Unless and until Congress finalizes the Tax Cuts and Jobs Act, financial advisors warn, be cautious about making big moves to sway your tax bill.
Senate Republicans said Friday they are confident they have the support needed to pass their tax bill. Should that happen, the Senate and House will need to reconcile the differences in their bills before presenting President Trump with a final version.
Financial advisors tell CNBC that uncertainty around what might or might not make it into that ultimate bill means that consumers should tread carefully. You don't want to do something that would be financially damaging if a particular change doesn't go through, said Erika Safran, a certified financial planner and founder of Safran Wealth Advisors in New York.
For now, focus on making moves that will benefit your overall financial situation regardless of legislative changes, she said — such as maxing out pre-tax contributions to your 401(k) plan and making charitable donations.
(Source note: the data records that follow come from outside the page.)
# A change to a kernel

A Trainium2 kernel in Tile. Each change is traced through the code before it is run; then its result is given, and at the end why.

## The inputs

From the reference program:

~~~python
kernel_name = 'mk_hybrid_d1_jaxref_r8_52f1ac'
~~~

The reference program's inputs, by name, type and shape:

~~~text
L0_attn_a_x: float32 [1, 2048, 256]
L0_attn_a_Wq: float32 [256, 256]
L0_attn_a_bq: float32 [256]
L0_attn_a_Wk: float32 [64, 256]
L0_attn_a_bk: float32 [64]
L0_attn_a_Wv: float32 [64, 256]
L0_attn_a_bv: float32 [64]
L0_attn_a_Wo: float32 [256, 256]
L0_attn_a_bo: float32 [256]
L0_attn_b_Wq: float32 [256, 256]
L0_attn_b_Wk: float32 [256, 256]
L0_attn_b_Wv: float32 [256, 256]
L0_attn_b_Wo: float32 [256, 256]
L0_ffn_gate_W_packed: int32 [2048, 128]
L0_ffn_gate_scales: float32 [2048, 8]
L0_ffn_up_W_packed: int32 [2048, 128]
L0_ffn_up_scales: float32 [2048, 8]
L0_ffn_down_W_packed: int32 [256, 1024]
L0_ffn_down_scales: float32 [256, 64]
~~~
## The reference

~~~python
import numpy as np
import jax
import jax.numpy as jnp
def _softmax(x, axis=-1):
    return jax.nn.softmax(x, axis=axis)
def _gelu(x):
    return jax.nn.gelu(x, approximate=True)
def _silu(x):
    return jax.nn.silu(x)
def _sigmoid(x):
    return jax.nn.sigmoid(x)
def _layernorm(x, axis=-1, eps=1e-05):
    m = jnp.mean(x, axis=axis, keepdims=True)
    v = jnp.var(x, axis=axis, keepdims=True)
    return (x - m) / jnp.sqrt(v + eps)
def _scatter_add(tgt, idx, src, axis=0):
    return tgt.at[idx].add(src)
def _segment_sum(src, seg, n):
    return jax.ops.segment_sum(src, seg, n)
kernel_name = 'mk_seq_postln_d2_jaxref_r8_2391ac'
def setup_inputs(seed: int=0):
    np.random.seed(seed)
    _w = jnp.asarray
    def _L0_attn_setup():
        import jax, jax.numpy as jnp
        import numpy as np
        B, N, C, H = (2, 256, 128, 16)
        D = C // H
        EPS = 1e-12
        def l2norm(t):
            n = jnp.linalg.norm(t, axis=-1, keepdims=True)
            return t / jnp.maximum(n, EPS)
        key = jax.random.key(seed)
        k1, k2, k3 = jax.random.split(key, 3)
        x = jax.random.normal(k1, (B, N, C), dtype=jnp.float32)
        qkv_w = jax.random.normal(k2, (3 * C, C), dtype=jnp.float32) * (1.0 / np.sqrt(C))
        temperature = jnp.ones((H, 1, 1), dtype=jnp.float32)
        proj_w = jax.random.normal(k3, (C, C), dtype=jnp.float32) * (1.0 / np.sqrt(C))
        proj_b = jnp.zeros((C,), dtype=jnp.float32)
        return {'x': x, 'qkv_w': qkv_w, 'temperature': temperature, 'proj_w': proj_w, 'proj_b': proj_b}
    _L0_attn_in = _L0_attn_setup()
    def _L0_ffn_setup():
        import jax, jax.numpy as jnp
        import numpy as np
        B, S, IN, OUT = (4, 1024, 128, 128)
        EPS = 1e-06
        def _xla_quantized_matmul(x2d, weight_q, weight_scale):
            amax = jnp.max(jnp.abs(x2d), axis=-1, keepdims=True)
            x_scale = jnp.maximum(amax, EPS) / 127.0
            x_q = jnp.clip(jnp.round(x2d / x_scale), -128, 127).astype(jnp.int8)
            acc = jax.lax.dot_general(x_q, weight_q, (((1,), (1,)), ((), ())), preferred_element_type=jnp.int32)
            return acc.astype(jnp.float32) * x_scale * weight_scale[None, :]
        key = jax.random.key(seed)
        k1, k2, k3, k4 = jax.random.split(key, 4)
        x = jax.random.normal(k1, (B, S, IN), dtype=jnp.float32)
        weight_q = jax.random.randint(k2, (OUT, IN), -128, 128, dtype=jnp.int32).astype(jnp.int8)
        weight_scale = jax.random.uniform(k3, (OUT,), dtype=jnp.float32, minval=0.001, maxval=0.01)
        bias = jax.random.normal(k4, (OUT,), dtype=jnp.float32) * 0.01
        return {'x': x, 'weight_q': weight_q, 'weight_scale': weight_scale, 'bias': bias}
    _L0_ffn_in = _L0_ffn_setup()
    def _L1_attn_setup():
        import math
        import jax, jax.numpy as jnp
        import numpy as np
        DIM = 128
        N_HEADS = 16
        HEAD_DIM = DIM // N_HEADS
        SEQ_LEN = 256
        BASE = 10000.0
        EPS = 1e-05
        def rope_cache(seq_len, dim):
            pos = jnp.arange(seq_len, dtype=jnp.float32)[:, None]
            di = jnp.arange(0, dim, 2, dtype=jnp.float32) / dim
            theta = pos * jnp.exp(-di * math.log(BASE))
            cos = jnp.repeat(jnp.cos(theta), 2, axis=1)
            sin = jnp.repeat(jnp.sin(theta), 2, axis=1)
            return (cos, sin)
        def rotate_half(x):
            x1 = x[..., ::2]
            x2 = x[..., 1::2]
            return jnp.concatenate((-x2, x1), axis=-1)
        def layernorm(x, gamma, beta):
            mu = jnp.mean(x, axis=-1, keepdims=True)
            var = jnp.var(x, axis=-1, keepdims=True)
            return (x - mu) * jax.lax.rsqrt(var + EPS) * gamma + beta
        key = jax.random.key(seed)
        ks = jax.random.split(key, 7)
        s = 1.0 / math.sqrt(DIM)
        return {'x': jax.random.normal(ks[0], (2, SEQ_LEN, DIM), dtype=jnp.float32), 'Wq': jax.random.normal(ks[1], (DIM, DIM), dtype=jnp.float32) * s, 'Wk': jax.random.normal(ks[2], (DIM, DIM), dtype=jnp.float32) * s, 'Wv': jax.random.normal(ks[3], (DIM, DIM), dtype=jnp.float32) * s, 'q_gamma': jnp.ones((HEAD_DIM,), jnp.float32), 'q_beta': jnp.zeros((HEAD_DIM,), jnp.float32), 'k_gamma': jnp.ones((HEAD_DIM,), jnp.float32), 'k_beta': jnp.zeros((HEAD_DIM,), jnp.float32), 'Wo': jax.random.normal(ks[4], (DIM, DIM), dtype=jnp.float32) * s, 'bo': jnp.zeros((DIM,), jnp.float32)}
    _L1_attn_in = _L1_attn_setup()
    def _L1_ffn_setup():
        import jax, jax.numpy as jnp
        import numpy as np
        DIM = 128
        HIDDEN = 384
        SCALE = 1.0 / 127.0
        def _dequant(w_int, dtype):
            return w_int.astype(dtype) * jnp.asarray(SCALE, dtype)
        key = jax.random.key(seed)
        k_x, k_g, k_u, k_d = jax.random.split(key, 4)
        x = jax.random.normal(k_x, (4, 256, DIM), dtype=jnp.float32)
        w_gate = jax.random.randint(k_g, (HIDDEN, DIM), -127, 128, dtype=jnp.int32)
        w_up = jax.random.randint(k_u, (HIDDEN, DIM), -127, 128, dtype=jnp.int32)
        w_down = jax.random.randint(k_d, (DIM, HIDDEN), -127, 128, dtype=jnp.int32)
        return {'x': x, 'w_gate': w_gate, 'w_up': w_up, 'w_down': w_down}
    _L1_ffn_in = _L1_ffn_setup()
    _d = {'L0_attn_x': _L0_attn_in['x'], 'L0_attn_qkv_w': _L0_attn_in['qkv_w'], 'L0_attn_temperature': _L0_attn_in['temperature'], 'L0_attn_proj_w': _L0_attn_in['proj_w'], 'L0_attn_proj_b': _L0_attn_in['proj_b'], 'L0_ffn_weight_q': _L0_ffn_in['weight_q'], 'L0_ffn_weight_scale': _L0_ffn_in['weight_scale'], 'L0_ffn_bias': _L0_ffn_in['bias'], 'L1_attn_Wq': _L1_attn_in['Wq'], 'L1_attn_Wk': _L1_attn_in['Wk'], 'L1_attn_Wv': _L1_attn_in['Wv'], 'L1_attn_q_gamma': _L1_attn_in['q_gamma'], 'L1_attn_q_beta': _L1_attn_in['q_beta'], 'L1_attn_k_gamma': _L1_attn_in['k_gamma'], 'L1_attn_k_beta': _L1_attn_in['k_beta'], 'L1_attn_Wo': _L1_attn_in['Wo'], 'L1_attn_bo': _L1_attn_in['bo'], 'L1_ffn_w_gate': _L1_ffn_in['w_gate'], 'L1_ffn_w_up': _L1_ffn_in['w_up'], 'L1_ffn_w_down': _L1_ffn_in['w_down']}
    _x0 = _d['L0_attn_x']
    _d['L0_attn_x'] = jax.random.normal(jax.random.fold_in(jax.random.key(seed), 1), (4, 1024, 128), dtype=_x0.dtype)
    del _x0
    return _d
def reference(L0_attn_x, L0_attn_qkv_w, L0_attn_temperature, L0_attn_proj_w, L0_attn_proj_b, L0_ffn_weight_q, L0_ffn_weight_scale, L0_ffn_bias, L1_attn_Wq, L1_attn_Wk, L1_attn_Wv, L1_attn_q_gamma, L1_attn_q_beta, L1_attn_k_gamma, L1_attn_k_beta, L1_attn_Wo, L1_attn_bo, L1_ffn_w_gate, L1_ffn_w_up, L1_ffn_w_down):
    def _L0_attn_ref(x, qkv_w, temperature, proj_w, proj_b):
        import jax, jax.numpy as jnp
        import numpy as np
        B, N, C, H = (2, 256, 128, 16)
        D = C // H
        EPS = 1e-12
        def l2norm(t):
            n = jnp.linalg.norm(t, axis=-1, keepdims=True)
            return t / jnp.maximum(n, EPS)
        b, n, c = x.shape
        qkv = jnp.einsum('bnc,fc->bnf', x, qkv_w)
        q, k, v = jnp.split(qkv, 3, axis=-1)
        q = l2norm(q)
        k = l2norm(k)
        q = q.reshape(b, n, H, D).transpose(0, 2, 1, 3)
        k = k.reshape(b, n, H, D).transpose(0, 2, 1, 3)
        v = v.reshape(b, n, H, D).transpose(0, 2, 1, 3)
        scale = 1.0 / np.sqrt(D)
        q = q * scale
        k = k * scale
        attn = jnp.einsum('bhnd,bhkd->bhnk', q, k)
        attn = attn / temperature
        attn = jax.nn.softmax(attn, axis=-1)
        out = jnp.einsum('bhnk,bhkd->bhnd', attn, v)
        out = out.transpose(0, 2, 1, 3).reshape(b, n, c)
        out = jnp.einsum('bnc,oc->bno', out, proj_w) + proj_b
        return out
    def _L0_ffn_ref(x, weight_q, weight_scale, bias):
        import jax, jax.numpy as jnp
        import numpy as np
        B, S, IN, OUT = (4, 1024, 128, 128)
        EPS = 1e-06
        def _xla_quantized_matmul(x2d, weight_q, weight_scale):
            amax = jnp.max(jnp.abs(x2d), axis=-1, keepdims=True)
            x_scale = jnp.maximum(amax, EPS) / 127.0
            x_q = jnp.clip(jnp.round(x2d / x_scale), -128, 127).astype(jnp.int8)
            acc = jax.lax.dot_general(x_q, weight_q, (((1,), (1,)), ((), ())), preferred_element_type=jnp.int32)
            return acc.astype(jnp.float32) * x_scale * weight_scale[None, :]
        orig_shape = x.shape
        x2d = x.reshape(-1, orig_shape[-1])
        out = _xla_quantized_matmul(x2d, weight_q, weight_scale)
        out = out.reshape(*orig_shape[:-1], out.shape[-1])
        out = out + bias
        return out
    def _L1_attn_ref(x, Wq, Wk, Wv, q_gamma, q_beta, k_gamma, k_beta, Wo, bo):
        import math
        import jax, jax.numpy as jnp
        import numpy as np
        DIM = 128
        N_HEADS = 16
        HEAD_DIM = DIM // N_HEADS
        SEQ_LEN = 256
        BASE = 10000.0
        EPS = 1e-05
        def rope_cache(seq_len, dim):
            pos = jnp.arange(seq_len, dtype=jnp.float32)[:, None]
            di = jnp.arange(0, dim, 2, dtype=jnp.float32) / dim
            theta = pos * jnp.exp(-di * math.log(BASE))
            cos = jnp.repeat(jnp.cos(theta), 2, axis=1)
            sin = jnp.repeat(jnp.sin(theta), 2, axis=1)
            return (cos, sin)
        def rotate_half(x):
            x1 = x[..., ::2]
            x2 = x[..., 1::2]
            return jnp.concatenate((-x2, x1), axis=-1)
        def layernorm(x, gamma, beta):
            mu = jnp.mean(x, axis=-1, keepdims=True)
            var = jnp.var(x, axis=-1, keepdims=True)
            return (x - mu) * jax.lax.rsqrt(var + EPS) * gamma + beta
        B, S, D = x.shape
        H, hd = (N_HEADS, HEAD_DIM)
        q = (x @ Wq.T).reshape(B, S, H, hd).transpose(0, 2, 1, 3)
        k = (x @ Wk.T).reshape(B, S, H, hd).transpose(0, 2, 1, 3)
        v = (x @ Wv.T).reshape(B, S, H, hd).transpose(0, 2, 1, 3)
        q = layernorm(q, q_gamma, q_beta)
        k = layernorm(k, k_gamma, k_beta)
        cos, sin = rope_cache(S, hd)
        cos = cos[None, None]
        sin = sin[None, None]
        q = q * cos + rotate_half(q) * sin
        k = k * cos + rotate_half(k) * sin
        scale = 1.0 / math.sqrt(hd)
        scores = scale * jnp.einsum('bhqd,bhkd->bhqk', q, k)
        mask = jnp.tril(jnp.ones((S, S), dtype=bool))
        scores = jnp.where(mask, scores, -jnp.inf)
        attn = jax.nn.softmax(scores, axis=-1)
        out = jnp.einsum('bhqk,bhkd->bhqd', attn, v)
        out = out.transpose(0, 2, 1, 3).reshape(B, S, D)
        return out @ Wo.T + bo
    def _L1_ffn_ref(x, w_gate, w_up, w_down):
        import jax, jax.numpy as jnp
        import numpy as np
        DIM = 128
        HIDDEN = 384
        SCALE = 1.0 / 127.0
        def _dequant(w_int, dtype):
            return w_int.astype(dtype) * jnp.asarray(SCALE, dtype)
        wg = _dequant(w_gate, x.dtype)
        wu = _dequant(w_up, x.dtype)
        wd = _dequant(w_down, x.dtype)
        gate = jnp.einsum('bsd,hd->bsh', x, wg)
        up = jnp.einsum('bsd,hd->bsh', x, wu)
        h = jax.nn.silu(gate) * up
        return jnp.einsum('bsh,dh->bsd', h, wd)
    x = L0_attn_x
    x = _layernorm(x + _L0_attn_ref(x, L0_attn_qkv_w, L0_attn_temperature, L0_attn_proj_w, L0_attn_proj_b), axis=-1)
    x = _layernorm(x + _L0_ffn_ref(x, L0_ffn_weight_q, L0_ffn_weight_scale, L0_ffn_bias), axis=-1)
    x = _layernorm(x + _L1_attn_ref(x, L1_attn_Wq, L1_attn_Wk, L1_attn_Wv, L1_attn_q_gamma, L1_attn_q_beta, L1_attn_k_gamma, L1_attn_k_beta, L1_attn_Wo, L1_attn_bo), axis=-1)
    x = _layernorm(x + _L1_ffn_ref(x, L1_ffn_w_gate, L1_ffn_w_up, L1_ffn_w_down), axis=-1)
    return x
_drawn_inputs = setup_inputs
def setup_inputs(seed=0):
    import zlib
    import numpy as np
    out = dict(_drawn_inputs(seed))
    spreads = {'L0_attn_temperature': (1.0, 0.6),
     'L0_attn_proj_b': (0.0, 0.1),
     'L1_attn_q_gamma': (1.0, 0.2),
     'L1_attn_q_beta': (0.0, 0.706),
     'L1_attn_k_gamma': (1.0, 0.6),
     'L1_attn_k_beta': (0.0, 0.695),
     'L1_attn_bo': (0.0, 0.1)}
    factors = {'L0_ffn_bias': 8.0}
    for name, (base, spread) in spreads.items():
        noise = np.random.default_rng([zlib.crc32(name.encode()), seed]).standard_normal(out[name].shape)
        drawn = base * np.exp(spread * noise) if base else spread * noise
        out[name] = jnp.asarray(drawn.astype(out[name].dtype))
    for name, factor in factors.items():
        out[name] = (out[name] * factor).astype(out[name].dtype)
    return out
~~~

"Do all the things you can within the current framework," Safran said.
Once there is a final version of the tax reform bill, quickly coordinate with your financial advisor and tax professional, said Kevin Meehan, a certified financial planner and regional president for Wealth Enhancement Group in Itasca, Ill. They can run projections to figure out how tax reform provisions are likely to affect you, and what the right steps are to take.
"The main areas you're going to want to look at: Should I defer or accelerate income or deductions?" Meehan said.
Depending on the timing, there could be last-minute moves to make this year, as well as shifts in strategies going forward, said certified financial planner Barry Glassman, founder and president of Glassman Wealth Services in Vienna, Va.
"You've got to be nimble," he said. "Now that we know what we have, what do we do about this?"